European and Iranian officials have said they expect to return to the negotiating table next week.
But the “date of resumption matters far less to us than if Iran is prepared to come back with a serious attitude,” the senior official said. “So far what we’ve seen . . . unfortunately suggests the opposite.”
While it has not ruled out military action, the Biden administration has emphasized that it, along with partners in Europe, has a number of what the official called “tools” to deploy if Iran refuses to come back into compliance with the agreement.
They include additional U.S. sanctions, as well as the reimposition of international sanctions that were lifted as part of the original deal. The official declined to say whether the administration would crack down harder on sanctions-violating Iranian oil exports to China, to which it has largely turned a blind eye until now.
If Iran’s nuclear advances make it “impossible to come back to the deal, then there’ll have to be other diplomatic outcomes that we’d be prepared to pursue,” said the official, who spoke in a briefing for reporters under rules of anonymity set by the State Department.
“Of course . . . we will have to use other tools, tools that you could imagine, to try to increase the pressure on Iran to come back to a reasonable stance at the diplomatic table.”

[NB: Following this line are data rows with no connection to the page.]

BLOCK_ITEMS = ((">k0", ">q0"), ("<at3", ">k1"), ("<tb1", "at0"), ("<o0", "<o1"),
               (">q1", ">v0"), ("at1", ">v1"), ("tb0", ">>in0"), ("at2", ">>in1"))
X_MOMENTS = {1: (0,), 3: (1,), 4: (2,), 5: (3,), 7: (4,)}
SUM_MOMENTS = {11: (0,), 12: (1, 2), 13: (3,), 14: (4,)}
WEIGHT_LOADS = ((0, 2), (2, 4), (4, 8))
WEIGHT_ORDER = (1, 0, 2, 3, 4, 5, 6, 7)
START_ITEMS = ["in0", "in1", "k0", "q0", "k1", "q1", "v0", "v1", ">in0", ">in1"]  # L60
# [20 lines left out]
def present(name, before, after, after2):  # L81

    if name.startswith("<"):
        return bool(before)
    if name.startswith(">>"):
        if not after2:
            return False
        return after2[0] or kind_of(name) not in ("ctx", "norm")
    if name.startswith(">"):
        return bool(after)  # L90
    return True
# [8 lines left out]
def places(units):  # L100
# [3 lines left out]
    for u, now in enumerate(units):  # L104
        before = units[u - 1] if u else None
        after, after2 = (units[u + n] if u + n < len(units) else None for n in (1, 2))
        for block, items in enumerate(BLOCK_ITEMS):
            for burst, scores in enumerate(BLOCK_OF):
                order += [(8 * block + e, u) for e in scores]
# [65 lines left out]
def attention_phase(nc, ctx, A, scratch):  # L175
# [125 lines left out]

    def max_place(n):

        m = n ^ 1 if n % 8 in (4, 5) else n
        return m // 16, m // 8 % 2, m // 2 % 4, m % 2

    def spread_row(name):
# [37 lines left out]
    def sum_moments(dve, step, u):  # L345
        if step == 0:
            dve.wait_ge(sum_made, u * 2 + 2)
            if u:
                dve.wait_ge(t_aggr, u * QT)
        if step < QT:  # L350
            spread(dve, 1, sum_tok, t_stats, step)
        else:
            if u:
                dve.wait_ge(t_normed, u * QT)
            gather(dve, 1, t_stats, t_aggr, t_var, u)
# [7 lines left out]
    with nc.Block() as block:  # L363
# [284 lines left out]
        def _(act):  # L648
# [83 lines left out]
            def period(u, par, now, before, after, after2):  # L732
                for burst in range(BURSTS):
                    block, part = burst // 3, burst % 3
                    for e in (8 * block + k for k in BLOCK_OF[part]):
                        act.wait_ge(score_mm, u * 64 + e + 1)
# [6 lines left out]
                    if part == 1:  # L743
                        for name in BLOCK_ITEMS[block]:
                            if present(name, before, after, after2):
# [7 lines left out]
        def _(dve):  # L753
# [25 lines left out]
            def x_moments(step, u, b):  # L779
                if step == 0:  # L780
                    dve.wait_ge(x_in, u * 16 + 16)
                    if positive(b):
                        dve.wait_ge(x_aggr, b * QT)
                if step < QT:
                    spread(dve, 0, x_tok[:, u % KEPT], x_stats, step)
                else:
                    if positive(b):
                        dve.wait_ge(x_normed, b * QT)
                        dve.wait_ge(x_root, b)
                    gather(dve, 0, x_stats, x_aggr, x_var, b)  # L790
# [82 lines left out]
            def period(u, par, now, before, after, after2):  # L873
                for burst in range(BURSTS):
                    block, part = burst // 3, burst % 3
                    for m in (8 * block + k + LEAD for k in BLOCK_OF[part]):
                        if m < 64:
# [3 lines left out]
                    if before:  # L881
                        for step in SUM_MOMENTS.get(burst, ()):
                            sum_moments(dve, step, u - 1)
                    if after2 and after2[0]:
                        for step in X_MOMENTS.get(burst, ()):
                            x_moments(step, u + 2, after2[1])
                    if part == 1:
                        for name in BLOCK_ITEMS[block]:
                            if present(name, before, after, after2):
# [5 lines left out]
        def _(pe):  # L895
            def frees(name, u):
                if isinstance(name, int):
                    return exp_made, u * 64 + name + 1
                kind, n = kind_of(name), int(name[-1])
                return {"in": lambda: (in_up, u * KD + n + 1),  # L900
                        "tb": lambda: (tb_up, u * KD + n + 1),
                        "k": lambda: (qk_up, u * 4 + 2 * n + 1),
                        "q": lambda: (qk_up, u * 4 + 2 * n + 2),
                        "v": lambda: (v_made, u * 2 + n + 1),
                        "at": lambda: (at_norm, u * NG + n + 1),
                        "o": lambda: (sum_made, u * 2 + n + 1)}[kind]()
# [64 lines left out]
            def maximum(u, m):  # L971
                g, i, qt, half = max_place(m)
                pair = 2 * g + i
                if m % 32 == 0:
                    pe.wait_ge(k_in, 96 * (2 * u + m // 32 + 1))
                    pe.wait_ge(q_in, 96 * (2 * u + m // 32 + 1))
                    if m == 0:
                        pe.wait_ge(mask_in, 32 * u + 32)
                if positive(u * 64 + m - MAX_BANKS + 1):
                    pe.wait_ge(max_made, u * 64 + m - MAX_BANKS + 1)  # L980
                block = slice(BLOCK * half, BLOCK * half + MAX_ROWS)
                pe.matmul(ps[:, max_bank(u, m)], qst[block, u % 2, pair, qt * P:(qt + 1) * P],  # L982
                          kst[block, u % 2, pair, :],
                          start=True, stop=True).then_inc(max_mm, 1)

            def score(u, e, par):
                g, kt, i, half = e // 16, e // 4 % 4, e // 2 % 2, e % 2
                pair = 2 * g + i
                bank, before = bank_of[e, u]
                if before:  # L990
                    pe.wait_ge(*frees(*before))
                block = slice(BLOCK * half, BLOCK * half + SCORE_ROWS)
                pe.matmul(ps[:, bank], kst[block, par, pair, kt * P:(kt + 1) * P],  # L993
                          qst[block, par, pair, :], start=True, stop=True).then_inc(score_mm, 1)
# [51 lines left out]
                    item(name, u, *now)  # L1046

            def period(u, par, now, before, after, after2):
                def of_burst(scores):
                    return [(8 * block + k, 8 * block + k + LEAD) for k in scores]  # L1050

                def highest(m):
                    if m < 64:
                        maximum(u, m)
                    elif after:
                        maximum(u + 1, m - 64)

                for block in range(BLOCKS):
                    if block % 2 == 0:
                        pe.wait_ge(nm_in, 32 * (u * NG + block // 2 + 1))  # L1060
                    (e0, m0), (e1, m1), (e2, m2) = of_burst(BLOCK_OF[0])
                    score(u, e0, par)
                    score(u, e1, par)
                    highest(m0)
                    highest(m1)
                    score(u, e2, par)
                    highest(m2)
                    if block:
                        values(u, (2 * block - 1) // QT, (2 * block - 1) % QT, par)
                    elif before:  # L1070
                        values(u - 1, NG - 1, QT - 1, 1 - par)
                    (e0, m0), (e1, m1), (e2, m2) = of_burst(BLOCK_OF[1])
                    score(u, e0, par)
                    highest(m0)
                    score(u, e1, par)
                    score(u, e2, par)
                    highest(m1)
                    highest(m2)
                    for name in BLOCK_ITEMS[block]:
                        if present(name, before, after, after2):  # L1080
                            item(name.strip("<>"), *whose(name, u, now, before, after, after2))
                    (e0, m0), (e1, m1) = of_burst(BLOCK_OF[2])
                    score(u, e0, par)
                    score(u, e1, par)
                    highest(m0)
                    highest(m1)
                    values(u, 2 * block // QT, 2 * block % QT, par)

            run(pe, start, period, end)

Israel, which considers a nuclear Iran an existential threat, is believed to have already conducted a number of strikes on Iranian nuclear facilities. Prime Minister Naftali Bennett said last week that President Biden should end the talks and not succumb to Tehran’s “nuclear blackmail.”
Iran has said its nuclear program is designed only for peaceful purposes. But Israel, and many nuclear experts, warn that it is increasingly close to becoming a “threshold state” that has the capability of building a nuclear weapon.
The goal of the talks is to revive the Joint Comprehensive Plan of Action, or JCPOA, signed by Iran and world powers, including Britain, France, Germany, Russia, China and the United States. It lifted sanctions that targeted Iran’s nuclear activities, in return for strict and verifiable limits on those activities.
President Donald Trump withdrew the United States from the accord in 2018 and imposed massive new sanctions. Iran, in return, began a major expansion of its nuclear program, including the use of sophisticated centrifuges enriching uranium ever-closer to what is required to develop a nuclear weapon.
Through six rounds of talks last spring under the Biden administration, tentative compromises were reached on which U.S. sanctions would be lifted, and which Iranian activities would be halted and reversed. At the time Iran suspended the talks, following the election of a new, more hard-line president, U.S. officials said they believed that a final deal was within reach.
But Tehran’s new negotiators returned to the table Monday with “proposals that walked back . . . any of the compromises Iran” had previously floated, “pocketed all the compromises that others, and the U.S. in particular, had made, and then asked for more,” the State Department official said.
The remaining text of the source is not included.